Semuanya bekerja dengan baik. Tetapi suatu hari ia melakukan sebuah awalan : ia
menyadari bahwa hidupnya adalah hidp seorang pengusaha yang baik, selalu di
tengah-tengah lokasi konstruksi dan laporan akuntansi! Bahkan ... dan
"bahkan" tinggal di sana. Kemudian ia menyerahkan pengelolaannya
kepada orang lain, kepada kaum awam, dan bergabung dengan saudaranya. Dengan
demikian ia mengerti mengapa Tuhan mengutus para murid "berdua-dua" :
misi penginjilan tidak didasarkan pada aktivisme pribadi, yaitu, pada
"melakukan" tetapi pada kesaksian kasih persaudaraan, juga melalui
kesulitan yang menyertai hidup bersama.
Maka
kita dapat bertanya pada diri kita sendiri : Bagaimana kita membagikan kabar
baik Injil kepada orang lain? Apakah kita melakukannya dengan semangat dan gaya
persaudaraan, atau dengan cara duniawi, dengan kepemimpinan, daya saing, dan
efisiensi? Marilah kita bertanya pada diri kita sendiri apakah kita memiliki
kemampuan untuk bekerjasama, apakah kita tahu bagaimana membuat keputusan
bersama, dengan tulus menghormati orang-orang di sekitar kita dan
mempertimbangkan sudut pandang mereka, jika kita melakukannya dalam komunitas,
tidak sendirian. Faktanya, terutama dengan cara inilah kehidupan murid
mengungkapkan kehidupan sang Guru, benar-benar mewartakannya kepada orang lain.
Semoga
Perawan Maria, Bunda Gereja, mengajari kita mempersiapkan jalan bagi Tuhan dengan
kesaksian persaudaraan.
[Setelah pendarasan
doa Malaikat Tuhan]
Saudara-saudari
terkasih!
Kemarin
di San Ramón de la Nueva AOrán, Argentina, Pedro Ortiz de Zárate, seorang imam
diosesan, dan Giovanni Antonio Solinas, seorang presbiter Serikat Yesus
dibeatifikasi. Kedua misionaris ini, yang mengabdikan hidup mereka untuk
penerusan iman dan membela masyarakat adat, dibunuh pada tahun 1683 karena
mereka membawa pesan perdamaian Injil. Semoga teladan kedua martir ini membantu
kita menjadi saksi Kabar Baik tanpa kompromi, mendedikasikan diri kita dengan
murah hati untuk melayani kaum paling lemah. Tepuk tangan untuk kedua beato
baru tersebut!
Kita
terus mendoakan perdamaian di Ukraina dan di seluruh dunia. Saya mengimbau para
kepala negara dan organisasi internasional untuk bereaksi terhadap
kecenderungan untuk menonjolkan pertikaian dan oposisi. Dunia membutuhkan
perdamaian. Bukan perdamaian berdasarkan keseimbangan persenjataan, rasa takut bersama.
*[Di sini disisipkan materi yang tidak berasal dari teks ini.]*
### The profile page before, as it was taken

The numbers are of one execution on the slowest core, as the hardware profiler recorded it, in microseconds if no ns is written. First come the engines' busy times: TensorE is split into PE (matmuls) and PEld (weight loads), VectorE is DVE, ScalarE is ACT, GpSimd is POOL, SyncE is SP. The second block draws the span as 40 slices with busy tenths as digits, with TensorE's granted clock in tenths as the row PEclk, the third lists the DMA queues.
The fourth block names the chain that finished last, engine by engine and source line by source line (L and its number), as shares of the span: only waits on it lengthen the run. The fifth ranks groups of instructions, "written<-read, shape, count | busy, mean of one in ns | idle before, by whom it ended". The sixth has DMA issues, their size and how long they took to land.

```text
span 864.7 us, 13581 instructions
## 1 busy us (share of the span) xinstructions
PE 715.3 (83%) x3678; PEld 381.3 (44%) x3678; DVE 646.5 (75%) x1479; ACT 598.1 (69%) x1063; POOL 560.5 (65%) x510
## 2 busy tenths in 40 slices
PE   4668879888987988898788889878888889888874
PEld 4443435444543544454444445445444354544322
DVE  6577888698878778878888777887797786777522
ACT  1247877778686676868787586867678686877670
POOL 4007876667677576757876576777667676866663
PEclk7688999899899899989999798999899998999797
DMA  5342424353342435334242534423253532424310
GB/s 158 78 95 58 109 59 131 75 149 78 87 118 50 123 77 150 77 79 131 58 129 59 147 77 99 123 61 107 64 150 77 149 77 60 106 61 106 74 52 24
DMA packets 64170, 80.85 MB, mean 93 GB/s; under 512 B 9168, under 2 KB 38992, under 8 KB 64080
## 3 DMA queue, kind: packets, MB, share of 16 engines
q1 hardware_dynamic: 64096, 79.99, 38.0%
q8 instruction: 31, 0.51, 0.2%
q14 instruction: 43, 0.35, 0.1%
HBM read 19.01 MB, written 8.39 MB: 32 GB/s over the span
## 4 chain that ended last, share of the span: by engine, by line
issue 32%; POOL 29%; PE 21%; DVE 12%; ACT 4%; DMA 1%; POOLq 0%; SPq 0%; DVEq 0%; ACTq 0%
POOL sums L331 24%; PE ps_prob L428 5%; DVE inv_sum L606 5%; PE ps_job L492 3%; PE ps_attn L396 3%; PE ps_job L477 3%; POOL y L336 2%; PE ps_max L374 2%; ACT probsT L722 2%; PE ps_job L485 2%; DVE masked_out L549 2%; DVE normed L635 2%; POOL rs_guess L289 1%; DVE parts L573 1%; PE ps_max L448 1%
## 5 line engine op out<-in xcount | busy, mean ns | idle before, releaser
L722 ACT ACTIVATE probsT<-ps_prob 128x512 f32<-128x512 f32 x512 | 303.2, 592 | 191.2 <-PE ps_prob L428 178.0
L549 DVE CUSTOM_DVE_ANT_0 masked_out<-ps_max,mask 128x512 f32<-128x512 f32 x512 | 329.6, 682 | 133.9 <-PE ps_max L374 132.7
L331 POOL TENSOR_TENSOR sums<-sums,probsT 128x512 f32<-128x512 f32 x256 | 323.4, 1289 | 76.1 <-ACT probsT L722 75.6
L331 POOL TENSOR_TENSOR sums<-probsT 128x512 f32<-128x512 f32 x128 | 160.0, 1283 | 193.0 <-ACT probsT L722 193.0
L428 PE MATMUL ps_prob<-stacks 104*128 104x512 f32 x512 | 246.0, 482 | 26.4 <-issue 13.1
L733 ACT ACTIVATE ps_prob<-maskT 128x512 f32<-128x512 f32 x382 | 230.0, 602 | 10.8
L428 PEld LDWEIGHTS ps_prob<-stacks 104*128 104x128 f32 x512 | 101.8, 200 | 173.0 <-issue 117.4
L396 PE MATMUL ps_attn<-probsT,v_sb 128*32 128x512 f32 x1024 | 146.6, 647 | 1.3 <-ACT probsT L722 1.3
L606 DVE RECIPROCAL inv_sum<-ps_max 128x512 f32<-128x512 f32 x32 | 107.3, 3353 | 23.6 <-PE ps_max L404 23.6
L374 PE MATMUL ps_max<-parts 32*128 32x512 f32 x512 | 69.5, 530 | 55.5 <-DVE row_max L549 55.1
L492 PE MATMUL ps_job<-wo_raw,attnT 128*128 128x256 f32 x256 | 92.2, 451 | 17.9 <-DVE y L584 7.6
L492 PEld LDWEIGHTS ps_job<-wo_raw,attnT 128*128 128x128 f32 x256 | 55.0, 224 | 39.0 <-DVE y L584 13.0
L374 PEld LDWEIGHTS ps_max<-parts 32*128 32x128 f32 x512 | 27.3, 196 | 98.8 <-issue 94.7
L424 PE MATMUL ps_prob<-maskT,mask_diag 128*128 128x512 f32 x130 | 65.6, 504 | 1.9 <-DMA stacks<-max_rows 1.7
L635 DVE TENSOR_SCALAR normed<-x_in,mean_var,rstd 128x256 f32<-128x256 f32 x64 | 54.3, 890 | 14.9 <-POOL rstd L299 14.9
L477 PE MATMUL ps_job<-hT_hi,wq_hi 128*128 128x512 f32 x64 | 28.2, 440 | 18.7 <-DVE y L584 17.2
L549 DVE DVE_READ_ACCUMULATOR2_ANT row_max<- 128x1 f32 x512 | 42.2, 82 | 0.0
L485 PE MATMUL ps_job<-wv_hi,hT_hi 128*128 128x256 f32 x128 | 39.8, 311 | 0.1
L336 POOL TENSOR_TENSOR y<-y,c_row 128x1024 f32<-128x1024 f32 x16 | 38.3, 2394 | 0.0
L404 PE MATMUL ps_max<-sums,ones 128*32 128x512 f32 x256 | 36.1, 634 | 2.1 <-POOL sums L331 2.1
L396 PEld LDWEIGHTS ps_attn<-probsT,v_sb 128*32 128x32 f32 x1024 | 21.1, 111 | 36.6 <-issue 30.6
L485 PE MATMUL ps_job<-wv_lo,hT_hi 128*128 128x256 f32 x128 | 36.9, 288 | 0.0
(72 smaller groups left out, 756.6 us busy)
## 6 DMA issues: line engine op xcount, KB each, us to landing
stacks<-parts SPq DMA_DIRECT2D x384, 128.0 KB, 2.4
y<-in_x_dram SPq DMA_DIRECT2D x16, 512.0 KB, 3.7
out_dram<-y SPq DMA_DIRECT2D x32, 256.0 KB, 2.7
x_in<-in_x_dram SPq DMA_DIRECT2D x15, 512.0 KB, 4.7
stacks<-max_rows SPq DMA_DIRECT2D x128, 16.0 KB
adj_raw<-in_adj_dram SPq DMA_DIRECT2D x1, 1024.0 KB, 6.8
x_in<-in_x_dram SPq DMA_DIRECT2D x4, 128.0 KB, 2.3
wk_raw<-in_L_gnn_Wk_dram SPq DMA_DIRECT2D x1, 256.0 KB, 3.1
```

Bukan, ini tidak benar. Ini berarti sejarah tujuh puluh tahun lalu muncul
kembali. Krisis Ukraina seharusnya, tetapi - jika diinginkan - masih bisa
menjadi tantangan bagi para negarawan yang bijaksana, yang mampu membangun
dunia yang lebih baik dalam dialog demi generasi baru. Dengan pertolongan
Allah, hal ini selalu mungkin! Tetapi perlu untuk beralih dari strategi
kekuatan politik, ekonomi dan militer menuju proyek perdamaian global : tidak
untuk dunia yang terbagi-bagi di antara kekuatan yang saling bertentangan; ya
untuk dunia yang bersatu di antara bangsa-bangsa dan peradaban yang saling
menghormati.
Saya
menyapa kamu semua, umat Roma dan para peziarah yang terkasih! Secara khusus,
saya menyapa para lektor dan putra altar Dobra, Polandia; para siswa Slavonski
Brod, Kroasia; umat Albania dengan para pastor paroki mereka dan tim keliling
Neocatechumenal Way Albania. Saya menyapa umat dari Napoli, Ascoli Piceno,
Perugia dan Catania, dan anak-anak penerima sakramen krisma dari Tremignon dan
Vaccarino, Keuskupan Vicenza.
Kepada
kamu semua saya mengucapkan selamat hari Minggu. Jangan lupa untuk mendoakan
saya. Selamat makan siang dan sampai jumpa lagi!